The gold bulls continue to take a breather following the recent upside for the metal. The metal remains well within striking distance of the next key technical level at $2,000 per ounce. The bulls will likely challenge this area again in the coming days or weeks. A successful upside penetration on a closing basis could set the stage for a much larger rally that could challenge previous all-time highs in a short period. A failure to take this level out, on the other hand, could pave the way for the bears to take control of the market and drive prices sharply lower. Given high levels of inflation and the risks of a Third World War, the bulls may have the advantage.

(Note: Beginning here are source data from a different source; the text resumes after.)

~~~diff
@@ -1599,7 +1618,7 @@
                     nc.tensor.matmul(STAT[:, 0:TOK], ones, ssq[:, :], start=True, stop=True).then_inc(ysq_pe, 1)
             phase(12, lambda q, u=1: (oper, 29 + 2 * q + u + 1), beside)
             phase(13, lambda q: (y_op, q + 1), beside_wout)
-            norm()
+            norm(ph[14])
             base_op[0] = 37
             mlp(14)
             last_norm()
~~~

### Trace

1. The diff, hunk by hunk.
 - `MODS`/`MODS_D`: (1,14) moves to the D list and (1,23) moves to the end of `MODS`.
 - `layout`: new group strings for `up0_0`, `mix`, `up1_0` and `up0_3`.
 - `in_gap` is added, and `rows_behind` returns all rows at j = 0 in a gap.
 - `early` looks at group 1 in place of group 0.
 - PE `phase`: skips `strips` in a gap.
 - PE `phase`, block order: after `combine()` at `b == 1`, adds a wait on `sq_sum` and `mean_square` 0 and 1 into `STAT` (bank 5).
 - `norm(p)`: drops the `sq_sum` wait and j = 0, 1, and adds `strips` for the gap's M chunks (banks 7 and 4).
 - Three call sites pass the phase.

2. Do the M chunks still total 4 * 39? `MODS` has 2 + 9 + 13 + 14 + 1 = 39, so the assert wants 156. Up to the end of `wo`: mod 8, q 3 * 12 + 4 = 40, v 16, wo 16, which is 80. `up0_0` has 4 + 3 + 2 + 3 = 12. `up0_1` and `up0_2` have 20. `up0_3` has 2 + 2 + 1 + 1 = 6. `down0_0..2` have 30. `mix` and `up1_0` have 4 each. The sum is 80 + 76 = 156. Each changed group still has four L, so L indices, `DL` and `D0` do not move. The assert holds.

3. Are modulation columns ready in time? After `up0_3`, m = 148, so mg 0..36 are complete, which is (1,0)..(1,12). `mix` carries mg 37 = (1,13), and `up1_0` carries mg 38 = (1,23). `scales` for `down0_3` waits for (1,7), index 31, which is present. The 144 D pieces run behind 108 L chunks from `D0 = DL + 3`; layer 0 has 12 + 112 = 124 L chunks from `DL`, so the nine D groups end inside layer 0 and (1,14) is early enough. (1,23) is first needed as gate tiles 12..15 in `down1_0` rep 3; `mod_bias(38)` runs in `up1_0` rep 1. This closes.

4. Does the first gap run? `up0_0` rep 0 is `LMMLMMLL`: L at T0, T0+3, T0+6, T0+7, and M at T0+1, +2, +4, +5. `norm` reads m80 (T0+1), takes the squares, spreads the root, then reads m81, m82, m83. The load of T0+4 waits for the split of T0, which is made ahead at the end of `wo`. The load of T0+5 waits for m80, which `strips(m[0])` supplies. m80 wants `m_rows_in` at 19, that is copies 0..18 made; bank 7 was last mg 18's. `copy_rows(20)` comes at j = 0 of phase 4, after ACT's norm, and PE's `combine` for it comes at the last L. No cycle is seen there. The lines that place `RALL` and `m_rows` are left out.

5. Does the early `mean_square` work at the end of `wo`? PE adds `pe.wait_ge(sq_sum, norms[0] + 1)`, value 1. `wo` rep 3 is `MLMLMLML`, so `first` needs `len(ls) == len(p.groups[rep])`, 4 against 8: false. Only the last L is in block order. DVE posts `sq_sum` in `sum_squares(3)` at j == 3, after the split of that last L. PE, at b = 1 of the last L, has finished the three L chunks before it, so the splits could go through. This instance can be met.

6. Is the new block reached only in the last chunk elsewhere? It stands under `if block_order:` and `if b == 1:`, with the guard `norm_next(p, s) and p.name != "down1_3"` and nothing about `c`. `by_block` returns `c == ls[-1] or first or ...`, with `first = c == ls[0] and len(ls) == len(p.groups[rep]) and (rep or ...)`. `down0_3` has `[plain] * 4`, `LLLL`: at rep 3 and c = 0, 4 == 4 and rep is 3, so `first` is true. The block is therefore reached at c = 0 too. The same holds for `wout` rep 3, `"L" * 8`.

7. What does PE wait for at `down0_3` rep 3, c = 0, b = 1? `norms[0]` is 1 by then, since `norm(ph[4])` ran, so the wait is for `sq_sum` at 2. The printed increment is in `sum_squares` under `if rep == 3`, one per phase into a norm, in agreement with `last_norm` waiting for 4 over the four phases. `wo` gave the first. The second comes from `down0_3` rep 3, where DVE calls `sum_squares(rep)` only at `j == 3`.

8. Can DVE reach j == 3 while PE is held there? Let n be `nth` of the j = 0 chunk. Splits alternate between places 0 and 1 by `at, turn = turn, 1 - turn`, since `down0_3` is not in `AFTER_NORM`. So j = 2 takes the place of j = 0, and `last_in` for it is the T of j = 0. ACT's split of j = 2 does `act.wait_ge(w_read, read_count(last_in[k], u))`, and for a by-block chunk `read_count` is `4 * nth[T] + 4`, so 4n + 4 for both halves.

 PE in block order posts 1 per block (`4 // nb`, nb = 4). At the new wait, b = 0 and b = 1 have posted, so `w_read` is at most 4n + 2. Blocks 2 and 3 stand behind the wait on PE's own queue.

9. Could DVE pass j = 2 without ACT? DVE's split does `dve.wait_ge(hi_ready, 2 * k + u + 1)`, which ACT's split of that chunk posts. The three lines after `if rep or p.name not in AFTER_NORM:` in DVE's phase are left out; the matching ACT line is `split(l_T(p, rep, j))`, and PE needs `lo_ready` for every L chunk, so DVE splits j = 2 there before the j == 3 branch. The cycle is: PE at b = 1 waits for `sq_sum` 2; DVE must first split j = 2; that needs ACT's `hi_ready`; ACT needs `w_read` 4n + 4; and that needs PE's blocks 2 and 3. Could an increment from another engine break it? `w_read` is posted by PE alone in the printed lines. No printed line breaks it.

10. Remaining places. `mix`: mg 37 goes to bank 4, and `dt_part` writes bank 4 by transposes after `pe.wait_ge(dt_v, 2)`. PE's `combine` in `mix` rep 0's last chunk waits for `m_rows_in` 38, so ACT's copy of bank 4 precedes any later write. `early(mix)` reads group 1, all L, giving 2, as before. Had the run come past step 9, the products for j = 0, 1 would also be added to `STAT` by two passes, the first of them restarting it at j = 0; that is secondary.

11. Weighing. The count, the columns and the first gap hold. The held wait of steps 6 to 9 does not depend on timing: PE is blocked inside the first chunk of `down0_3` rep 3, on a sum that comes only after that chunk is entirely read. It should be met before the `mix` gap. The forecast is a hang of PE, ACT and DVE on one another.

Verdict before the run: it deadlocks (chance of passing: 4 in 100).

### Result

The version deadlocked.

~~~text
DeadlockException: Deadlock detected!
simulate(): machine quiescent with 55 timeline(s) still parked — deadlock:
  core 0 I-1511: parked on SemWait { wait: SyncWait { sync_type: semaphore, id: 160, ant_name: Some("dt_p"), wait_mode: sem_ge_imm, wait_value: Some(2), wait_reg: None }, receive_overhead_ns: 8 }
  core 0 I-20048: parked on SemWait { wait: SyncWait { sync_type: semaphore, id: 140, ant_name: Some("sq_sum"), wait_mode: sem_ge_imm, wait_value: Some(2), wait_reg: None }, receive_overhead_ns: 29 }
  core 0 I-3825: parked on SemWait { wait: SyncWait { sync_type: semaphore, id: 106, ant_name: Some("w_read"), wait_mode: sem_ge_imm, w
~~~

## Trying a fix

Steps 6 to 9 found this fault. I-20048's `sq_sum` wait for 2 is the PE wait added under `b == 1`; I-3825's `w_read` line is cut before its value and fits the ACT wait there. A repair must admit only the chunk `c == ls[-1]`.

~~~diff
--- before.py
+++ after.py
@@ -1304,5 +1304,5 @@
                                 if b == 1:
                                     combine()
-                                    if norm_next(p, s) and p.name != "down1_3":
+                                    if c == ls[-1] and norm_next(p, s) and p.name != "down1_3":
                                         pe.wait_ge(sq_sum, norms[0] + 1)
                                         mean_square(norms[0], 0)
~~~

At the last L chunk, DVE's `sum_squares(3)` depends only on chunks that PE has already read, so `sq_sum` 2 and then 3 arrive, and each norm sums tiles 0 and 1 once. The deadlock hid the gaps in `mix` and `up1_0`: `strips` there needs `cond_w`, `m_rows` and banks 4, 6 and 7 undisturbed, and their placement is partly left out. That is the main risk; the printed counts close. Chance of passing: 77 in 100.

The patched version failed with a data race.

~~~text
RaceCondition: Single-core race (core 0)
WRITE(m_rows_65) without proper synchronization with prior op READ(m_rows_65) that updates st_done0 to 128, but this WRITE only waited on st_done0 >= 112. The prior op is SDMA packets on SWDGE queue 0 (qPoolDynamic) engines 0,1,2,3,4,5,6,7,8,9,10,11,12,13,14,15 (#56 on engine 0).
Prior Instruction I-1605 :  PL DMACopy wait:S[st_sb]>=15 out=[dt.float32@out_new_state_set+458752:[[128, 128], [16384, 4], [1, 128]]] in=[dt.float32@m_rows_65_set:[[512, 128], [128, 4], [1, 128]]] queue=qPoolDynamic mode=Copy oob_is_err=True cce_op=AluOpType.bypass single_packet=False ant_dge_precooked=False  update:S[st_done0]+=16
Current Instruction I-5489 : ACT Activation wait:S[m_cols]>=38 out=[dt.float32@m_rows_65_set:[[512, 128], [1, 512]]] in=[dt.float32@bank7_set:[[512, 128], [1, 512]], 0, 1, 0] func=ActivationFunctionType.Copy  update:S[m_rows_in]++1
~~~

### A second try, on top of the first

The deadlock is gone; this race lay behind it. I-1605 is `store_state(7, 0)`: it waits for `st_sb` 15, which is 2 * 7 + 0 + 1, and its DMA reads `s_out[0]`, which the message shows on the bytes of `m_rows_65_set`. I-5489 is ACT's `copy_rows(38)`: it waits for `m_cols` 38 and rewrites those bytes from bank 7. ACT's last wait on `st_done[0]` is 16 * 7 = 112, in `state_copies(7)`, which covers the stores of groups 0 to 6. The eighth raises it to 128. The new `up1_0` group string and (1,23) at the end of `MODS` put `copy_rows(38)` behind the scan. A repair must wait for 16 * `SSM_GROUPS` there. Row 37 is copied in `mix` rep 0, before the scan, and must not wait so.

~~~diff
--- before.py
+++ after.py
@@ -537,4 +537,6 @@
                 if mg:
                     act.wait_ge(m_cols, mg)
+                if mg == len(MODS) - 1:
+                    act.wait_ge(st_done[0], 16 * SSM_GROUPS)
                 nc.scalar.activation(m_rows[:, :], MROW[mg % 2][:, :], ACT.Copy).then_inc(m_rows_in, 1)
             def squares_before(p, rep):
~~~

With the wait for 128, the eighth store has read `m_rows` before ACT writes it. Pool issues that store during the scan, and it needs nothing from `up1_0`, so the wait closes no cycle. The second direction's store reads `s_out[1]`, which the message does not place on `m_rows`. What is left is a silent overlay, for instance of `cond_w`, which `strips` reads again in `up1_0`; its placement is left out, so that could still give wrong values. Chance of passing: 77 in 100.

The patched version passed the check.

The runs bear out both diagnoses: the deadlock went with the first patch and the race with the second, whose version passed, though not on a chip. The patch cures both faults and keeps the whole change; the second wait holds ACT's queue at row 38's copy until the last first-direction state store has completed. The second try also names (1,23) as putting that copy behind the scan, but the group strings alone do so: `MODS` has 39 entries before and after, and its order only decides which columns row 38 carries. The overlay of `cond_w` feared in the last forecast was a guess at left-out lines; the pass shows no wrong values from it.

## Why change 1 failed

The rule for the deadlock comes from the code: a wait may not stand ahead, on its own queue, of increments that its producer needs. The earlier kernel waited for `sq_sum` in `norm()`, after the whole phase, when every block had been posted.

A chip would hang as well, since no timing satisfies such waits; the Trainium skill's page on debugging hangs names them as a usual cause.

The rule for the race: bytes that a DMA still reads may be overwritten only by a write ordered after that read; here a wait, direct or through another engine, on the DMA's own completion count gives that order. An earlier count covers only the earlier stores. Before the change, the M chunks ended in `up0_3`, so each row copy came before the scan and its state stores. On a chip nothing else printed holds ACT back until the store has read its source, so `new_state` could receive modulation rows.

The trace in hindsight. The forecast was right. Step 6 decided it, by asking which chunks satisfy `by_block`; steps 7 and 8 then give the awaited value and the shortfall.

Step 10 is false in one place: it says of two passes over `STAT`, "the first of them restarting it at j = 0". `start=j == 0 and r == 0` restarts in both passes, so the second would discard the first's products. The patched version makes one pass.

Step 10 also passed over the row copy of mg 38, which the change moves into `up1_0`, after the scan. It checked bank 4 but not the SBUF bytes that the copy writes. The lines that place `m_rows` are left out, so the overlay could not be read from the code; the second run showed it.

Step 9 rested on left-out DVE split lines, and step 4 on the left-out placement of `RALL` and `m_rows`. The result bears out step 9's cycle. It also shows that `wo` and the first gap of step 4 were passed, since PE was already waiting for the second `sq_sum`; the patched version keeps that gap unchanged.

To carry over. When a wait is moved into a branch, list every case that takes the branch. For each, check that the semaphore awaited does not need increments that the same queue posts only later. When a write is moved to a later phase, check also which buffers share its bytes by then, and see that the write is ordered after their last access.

Gold Rebounds As USDX Dips

The gold market is seeing a nice rebound on Thursday after some recent selling pressure. Spot gold prices are higher by $14.50 per ounce just after the close of the pit session. Bulls stepped in to buy the recent dip following some technical selling pressure, and friendly outside market postures in both the dollar and crude oil also gave the yellow metal a boost. The day’s gains may have been limited by higher treasury yields, however, as they did tick higher throughout the session. The metal remains a ways away from the next key technical area at $2,000 per ounce. The bulls are still showing signs of life, however, and this area may yet be tested once again.

 

The gold market has been mostly sideways for several weeks now. The war in Ukraine continues to rage on, but without any new, significant news coming out of the region, the gold bulls may be forced to look elsewhere for a bullish catalyst. The potential threat of a nuclear confrontation, however, may keep gold from falling too far if it does decline. The war between Israel and Hamas has taken center stage in the financial media in recent weeks. This conflict has entered what could be a very bloody stage, as Israeli defense forces have marched into Gaza. This region is full of non-combatants and innocent civilians, who have now been without power and internet for some time. Water and food shortages are also a problem in the area, and without some type of aid being able to get into the region, more innocent civilians could perish as a result.

 

In addition to the ongoing global military conflicts, the gold market is also paying close attention to inflation and interest rates. Inflation is down from where it was several months ago, but it remains well above the fed’s desired target of 2% annualized. The stubborn inflation may force the Fed to continue hiking interest rates even further, or it could give the Fed reason to hold rates steady at current levels for longer than expected. Either way, the gold bulls may not come out en masse until the Fed signals that it is done raising rates or that rates may begin to be eased again.

 

The gold bulls remain in control of the market, but not by much at this point. If the bulls are unable to exhibit more power and do it soon, the bears may see an opportunity to pounce and retake control on the daily chart. The two same areas, $2,000 for the bulls and $1,900 for the bears, remain key technical levels that could dictate market direction for the months ahead. A close above or below these levels may signal to market participants that it is OK to enter the long or short side of the market. These momentum players could then drive the market in that direction for an ongoing move that could last several months or more.